» EXERCISE REQUIREMENTS:
Find the word "upper" in the data, then copy each line where it is found.

#####

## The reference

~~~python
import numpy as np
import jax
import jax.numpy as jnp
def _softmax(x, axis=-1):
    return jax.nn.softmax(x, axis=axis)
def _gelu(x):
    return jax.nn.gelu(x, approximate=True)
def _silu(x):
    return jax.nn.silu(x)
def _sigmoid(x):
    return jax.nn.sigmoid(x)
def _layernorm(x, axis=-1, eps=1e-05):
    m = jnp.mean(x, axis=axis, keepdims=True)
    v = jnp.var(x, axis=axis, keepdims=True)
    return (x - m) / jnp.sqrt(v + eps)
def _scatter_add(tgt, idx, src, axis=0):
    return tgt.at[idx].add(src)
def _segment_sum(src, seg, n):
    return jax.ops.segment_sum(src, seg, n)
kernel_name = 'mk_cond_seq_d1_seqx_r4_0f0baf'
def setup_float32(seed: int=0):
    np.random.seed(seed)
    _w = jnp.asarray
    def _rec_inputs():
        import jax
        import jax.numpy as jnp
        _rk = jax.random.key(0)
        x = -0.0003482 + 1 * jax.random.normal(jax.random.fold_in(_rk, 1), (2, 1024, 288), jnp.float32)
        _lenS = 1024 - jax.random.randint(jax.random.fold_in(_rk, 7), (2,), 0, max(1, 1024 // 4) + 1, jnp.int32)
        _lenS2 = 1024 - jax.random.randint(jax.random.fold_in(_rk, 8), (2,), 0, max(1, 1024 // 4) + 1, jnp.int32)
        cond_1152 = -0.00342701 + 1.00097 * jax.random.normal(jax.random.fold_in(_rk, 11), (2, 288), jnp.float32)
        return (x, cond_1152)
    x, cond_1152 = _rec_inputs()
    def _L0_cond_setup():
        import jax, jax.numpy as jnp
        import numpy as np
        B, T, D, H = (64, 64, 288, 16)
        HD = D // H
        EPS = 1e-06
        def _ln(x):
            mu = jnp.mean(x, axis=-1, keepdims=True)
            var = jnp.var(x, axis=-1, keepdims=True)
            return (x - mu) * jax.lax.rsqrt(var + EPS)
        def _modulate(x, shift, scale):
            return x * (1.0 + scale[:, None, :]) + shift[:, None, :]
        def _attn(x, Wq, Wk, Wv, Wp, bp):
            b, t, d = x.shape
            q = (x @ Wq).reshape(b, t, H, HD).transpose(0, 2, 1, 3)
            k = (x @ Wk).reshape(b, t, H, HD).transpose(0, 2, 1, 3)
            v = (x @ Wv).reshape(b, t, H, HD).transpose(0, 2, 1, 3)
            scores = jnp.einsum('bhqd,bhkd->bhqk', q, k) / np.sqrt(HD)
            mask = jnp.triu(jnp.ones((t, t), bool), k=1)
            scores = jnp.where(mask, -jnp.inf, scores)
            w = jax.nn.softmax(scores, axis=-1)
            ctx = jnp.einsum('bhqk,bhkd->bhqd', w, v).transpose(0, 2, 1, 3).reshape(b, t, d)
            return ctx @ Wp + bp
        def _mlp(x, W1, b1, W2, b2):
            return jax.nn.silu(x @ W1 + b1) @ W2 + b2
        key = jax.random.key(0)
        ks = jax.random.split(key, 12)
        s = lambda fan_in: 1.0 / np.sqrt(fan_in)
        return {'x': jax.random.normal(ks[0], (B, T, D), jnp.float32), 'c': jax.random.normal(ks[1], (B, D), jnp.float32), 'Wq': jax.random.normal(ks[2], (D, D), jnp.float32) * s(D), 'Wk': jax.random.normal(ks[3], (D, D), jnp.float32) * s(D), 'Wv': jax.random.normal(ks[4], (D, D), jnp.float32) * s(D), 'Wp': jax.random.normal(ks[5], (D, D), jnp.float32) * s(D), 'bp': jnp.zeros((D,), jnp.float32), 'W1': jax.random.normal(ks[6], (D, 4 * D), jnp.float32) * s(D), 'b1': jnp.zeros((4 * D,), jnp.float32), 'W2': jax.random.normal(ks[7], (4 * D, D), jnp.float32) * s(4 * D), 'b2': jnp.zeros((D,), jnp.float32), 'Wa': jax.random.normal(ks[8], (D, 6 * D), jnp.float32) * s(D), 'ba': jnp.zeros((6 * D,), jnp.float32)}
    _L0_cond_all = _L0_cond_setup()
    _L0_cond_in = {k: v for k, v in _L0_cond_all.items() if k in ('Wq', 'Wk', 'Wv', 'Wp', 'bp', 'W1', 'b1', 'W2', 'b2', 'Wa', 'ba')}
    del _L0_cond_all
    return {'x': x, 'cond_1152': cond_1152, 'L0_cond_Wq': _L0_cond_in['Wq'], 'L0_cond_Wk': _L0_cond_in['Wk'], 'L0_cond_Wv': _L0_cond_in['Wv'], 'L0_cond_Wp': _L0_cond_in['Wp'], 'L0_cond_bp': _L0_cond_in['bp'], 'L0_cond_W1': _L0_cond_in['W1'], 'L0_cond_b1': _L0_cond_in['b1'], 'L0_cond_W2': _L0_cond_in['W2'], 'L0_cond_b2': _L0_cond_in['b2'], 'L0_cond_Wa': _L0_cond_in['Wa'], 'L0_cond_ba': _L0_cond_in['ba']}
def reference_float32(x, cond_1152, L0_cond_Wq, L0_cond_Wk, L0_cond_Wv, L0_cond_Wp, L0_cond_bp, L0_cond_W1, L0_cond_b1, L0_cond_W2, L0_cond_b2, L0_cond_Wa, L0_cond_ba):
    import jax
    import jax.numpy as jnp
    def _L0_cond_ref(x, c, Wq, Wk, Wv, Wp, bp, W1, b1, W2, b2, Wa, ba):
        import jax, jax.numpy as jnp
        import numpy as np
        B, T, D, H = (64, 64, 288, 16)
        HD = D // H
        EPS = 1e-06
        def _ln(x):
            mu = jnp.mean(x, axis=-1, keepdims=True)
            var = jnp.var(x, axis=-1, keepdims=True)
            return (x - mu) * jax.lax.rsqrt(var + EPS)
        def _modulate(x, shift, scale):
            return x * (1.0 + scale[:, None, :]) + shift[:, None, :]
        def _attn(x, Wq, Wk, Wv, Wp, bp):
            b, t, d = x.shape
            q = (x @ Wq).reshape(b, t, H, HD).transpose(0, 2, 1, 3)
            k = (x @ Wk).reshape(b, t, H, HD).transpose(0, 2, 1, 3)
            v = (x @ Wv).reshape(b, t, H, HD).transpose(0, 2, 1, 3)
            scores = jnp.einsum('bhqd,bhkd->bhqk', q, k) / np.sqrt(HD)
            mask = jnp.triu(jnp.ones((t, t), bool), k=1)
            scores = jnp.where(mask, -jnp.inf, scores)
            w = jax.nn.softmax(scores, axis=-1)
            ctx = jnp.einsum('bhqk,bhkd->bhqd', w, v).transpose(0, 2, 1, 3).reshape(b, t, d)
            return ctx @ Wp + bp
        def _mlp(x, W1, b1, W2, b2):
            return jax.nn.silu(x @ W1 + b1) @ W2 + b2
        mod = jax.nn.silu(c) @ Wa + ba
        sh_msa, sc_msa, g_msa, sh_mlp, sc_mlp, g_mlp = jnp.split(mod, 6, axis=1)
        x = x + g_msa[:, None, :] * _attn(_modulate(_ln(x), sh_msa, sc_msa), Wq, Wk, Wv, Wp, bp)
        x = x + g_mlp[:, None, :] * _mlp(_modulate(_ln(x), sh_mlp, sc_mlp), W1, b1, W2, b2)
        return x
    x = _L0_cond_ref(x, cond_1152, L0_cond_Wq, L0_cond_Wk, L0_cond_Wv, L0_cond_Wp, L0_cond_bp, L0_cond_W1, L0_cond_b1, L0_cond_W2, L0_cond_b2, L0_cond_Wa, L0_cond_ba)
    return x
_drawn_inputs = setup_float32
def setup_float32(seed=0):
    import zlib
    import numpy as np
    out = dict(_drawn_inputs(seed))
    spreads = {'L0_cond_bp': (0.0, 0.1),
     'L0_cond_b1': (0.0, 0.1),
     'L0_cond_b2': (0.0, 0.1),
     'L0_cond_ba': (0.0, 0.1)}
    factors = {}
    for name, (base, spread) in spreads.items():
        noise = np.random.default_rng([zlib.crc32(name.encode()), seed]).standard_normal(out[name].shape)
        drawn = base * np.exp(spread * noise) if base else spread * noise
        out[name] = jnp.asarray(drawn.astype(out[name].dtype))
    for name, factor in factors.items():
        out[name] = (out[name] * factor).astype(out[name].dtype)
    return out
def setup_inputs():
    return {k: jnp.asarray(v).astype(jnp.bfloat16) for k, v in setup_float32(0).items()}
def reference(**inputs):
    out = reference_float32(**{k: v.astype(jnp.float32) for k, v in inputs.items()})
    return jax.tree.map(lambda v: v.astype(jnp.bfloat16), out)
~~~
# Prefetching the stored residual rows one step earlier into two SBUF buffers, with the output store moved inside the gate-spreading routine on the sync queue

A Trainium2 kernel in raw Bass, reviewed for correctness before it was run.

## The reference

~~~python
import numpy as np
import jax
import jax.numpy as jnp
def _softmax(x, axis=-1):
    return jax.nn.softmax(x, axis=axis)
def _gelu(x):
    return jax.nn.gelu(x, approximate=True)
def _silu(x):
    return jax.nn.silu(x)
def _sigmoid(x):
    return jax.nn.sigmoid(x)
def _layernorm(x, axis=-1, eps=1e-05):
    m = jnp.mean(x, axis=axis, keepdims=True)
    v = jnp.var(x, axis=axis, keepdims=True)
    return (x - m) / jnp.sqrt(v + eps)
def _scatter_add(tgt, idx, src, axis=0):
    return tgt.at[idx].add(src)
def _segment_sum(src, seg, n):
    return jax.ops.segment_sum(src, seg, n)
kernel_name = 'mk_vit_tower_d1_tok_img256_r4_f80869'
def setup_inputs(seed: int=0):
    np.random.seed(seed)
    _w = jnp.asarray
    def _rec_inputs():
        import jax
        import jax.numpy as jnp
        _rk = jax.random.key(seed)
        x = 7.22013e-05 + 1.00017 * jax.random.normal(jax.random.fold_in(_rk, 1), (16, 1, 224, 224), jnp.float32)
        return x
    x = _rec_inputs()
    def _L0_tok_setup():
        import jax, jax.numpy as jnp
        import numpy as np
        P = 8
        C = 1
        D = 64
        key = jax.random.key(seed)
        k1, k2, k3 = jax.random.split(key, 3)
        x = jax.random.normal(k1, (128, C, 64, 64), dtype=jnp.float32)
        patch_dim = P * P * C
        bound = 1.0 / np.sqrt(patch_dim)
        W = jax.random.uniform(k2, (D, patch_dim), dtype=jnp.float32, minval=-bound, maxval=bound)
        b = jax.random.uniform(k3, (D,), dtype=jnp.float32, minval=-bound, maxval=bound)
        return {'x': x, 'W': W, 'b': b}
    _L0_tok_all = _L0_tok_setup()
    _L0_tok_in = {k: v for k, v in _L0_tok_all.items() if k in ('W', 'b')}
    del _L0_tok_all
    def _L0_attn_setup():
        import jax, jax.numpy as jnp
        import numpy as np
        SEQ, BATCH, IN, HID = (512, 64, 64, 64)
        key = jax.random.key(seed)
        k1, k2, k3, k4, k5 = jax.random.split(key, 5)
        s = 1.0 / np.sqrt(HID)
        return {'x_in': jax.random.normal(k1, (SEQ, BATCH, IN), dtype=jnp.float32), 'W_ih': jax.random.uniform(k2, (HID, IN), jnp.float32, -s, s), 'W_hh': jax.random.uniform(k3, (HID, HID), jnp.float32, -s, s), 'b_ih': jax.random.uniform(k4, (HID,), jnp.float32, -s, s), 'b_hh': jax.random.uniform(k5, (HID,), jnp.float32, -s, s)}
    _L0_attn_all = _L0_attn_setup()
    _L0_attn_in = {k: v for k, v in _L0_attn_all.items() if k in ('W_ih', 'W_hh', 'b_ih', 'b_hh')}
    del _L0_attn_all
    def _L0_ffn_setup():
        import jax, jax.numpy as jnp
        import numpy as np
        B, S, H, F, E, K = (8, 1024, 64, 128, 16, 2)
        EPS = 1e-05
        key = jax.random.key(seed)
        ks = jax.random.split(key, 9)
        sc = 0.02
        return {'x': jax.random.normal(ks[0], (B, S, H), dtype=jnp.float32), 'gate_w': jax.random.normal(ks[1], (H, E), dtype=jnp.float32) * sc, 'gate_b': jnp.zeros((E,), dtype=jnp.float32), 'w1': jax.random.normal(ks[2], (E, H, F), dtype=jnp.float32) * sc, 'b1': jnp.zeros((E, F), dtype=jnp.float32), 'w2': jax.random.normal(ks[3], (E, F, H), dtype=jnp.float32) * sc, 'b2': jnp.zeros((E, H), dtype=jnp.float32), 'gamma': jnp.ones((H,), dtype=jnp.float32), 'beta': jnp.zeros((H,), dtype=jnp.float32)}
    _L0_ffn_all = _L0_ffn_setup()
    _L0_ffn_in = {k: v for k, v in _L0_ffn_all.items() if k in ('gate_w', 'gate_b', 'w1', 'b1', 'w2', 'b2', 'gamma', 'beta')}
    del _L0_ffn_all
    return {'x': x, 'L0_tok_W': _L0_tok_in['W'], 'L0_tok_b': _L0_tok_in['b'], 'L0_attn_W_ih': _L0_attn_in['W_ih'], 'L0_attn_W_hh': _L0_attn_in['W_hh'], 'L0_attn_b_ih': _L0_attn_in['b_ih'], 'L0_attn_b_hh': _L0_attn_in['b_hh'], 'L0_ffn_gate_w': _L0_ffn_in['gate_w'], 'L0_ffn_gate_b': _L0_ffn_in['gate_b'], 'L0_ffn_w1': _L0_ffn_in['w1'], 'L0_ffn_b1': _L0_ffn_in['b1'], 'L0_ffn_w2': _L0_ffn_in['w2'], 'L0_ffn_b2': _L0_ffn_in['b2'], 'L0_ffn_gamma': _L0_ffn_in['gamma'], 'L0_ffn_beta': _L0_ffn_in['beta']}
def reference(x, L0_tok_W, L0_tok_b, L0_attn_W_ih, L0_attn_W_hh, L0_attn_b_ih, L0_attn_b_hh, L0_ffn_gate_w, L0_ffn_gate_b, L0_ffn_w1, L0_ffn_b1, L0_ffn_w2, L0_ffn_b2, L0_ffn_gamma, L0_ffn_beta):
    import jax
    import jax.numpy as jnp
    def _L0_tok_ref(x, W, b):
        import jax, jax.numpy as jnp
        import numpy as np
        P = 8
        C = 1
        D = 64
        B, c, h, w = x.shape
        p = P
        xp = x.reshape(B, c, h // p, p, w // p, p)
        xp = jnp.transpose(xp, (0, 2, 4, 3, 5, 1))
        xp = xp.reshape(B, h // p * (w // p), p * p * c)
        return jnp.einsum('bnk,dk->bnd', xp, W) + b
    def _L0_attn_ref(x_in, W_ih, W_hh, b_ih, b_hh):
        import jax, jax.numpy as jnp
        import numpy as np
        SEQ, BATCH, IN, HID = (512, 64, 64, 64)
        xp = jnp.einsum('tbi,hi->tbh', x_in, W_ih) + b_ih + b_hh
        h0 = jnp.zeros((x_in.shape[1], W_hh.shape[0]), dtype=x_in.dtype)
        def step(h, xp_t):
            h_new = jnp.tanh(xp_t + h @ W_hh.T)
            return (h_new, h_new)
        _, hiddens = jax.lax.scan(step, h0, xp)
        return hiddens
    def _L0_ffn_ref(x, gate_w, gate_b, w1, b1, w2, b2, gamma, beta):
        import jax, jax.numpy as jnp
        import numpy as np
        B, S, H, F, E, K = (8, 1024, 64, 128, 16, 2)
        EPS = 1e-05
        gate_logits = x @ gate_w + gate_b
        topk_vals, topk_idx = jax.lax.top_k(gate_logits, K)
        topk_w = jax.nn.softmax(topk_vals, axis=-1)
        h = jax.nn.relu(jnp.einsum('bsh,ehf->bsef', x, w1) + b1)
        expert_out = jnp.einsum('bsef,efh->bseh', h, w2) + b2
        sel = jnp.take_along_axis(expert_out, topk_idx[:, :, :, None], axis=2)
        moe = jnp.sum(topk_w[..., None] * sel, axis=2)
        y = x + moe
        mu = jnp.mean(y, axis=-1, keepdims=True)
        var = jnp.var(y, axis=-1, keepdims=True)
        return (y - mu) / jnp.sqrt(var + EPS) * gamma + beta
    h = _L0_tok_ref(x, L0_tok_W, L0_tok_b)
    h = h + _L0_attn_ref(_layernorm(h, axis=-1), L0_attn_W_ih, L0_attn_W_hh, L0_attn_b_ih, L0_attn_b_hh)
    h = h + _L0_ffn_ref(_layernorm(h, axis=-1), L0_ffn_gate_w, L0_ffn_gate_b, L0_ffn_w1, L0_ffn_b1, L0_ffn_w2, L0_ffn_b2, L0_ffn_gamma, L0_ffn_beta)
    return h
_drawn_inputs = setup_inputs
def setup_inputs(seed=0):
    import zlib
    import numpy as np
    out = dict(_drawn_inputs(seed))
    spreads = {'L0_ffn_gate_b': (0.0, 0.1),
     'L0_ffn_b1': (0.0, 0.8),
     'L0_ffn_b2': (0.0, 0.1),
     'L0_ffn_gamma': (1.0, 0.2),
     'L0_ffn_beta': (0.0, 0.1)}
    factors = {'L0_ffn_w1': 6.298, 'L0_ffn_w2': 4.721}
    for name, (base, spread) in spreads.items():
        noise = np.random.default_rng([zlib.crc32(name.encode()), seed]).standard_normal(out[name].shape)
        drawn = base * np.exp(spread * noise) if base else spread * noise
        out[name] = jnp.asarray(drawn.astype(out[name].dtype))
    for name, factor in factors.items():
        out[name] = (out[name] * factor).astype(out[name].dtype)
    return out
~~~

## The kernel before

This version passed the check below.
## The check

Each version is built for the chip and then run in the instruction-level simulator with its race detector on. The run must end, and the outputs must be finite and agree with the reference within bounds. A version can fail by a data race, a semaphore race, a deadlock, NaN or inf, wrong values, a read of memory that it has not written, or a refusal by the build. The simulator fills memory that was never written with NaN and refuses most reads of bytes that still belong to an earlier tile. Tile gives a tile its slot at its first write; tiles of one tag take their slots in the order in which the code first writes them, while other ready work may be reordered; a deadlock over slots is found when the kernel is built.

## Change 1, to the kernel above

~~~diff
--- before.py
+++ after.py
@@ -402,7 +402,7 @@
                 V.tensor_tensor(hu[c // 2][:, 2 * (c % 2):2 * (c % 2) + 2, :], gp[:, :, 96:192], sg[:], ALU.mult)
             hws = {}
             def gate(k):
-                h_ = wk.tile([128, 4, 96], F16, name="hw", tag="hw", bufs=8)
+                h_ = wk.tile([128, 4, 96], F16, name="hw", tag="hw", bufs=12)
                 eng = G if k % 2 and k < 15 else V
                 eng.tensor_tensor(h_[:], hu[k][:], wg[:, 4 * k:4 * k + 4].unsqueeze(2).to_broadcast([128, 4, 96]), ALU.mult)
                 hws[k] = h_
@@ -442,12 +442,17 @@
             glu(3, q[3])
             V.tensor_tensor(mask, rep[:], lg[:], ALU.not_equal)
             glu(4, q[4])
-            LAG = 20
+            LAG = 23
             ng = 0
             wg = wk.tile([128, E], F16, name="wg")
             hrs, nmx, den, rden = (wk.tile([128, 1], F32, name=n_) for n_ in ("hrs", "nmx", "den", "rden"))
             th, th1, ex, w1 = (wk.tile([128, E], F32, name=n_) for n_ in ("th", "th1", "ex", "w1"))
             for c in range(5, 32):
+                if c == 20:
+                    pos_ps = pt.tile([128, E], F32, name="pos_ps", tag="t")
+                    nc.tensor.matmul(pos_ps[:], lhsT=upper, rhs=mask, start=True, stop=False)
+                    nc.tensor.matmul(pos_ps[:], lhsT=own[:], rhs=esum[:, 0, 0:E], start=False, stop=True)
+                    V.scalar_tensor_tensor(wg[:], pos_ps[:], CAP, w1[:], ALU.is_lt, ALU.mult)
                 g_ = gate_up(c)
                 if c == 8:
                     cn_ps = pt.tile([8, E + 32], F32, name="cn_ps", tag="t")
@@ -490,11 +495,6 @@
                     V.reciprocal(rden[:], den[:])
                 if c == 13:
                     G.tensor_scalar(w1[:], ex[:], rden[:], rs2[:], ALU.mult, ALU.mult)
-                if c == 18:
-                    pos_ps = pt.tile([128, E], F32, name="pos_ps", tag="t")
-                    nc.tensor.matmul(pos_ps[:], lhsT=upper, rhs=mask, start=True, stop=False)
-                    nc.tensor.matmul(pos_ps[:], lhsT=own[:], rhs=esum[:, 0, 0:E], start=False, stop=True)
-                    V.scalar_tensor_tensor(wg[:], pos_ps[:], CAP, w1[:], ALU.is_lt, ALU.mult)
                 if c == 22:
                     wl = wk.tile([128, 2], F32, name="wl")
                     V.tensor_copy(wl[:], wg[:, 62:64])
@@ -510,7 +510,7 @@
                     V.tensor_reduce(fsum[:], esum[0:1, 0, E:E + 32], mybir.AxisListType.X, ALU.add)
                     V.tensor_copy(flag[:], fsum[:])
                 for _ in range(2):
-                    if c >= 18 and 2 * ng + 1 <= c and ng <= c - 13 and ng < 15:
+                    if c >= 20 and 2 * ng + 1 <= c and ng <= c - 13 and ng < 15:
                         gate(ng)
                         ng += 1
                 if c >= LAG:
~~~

#####

» WRITTEN RESPONSE:
+                    nc.tensor.matmul(pos_ps[:], lhsT=upper, rhs=mask, start=True, stop=False)
-                    nc.tensor.matmul(pos_ps[:], lhsT=upper, rhs=mask, start=True, stop=False)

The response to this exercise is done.